From the line containing "Useful products do" down to the last line of the records below, restate each line word for word and leave out the rest.
==========
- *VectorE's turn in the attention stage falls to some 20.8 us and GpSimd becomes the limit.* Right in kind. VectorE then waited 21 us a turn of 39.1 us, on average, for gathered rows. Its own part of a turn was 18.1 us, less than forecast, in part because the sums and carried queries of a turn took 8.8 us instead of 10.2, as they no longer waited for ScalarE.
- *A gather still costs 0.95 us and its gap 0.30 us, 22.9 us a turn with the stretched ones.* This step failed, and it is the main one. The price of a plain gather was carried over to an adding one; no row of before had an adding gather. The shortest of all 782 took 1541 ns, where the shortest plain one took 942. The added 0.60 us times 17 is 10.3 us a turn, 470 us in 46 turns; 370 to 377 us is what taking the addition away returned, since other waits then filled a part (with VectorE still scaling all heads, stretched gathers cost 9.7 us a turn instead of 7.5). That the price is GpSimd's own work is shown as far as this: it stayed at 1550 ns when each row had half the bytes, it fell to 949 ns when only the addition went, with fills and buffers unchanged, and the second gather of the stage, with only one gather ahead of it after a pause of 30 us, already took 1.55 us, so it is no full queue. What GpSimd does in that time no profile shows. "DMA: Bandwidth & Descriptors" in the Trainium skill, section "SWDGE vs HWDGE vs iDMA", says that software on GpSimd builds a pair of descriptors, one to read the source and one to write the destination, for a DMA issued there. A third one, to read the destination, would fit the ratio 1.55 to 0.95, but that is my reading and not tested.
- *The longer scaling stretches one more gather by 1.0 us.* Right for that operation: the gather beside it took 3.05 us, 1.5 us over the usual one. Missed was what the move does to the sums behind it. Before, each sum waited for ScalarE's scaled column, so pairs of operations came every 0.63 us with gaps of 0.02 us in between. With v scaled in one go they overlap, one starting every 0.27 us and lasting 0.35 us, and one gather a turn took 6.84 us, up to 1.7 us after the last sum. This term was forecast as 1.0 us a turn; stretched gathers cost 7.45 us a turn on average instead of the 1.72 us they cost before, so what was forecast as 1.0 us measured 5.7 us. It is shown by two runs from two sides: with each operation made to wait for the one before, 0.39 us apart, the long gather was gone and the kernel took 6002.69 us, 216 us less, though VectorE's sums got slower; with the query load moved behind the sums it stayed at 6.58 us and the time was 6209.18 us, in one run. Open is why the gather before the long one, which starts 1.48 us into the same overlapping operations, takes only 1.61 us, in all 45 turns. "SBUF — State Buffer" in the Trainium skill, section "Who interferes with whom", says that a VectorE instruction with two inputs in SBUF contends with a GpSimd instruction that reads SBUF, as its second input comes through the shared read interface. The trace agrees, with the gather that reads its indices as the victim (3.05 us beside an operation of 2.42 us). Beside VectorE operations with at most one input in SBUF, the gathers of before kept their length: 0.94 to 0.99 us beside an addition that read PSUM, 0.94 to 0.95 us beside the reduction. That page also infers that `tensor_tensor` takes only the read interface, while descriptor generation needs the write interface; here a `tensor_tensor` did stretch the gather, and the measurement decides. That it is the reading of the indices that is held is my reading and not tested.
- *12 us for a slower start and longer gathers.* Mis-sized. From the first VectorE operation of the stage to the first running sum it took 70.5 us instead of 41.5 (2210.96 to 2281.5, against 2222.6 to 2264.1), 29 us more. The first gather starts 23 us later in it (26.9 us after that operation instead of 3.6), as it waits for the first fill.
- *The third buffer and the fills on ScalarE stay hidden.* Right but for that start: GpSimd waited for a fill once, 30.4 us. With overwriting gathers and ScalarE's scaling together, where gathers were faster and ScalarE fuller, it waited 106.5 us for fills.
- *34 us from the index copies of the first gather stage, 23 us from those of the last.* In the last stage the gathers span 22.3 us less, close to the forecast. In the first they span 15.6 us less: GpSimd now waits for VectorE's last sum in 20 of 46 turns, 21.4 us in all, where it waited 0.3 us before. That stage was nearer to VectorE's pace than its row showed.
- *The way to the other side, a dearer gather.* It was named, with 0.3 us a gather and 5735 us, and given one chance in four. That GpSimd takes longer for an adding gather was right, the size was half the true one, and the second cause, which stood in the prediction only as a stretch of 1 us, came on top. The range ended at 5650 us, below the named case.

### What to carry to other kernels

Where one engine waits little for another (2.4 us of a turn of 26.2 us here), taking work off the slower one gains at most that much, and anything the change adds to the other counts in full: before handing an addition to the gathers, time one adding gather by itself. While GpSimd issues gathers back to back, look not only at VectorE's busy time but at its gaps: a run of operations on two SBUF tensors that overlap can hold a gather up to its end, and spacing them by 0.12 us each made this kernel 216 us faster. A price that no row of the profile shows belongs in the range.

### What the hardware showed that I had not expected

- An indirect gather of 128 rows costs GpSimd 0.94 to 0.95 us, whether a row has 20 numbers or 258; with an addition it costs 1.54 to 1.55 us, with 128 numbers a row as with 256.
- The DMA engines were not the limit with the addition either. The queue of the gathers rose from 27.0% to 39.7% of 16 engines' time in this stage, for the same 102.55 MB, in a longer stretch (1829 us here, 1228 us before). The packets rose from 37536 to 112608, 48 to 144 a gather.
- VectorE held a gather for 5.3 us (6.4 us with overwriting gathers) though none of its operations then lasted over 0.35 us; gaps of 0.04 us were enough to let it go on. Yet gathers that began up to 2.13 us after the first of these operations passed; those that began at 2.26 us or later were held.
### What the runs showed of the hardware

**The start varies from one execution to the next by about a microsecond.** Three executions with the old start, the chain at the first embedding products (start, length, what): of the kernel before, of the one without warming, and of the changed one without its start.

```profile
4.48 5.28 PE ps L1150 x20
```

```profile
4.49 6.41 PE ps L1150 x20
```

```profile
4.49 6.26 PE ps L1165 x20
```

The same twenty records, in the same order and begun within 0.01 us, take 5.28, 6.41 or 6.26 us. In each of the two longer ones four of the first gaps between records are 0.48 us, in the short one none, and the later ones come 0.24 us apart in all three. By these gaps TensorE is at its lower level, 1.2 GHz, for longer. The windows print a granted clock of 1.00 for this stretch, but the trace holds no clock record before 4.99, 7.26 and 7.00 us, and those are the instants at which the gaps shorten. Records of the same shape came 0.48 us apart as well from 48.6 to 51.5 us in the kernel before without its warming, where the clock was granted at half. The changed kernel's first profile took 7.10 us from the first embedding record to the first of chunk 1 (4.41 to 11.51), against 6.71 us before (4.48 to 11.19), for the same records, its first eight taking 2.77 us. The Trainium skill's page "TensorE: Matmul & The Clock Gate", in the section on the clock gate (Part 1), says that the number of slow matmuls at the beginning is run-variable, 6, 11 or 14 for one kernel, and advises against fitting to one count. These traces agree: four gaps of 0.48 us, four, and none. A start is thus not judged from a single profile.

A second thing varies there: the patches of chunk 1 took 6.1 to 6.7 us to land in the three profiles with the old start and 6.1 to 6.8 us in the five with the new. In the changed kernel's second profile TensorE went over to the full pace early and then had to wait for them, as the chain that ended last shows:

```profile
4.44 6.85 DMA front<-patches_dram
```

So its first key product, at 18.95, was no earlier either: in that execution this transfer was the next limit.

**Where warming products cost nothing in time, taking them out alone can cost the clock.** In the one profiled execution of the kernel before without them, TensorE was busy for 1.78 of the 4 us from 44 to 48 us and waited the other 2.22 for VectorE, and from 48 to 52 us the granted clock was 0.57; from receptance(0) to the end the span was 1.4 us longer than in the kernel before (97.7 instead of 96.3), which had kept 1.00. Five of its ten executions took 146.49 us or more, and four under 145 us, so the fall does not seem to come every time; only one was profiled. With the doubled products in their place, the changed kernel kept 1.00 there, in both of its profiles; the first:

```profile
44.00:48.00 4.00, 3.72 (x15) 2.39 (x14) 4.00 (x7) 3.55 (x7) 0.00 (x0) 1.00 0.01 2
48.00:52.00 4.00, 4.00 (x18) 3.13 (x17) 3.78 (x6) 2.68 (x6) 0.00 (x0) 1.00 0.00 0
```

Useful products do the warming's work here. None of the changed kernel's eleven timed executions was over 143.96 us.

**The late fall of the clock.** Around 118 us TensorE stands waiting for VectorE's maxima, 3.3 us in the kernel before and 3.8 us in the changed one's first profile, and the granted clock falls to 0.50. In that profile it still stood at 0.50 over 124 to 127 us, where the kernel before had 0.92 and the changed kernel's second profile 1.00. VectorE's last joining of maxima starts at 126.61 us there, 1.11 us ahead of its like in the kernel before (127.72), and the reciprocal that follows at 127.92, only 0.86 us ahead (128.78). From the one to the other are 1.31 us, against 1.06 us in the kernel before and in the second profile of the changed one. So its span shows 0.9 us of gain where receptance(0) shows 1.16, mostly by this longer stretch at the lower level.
==========
### WRITTEN SOLUTION
Useful products do the warming's work here. None of the changed kernel's eleven timed executions was over 143.96 us.

**The late fall of the clock.** Around 118 us TensorE stands waiting for VectorE's maxima, 3.3 us in the kernel before and 3.8 us in the changed one's first profile, and the granted clock falls to 0.50. In that profile it still stood at 0.50 over 124 to 127 us, where the kernel before had 0.92 and the changed kernel's second profile 1.00. VectorE's last joining of maxima starts at 126.61 us there, 1.11 us ahead of its like in the kernel before (127.72), and the reciprocal that follows at 127.92, only 0.86 us ahead (128.78). From the one to the other are 1.31 us, against 1.06 us in the kernel before and in the second profile of the changed one. So its span shows 0.9 us of gain where receptance(0) shows 1.16, mostly by this longer stretch at the lower level.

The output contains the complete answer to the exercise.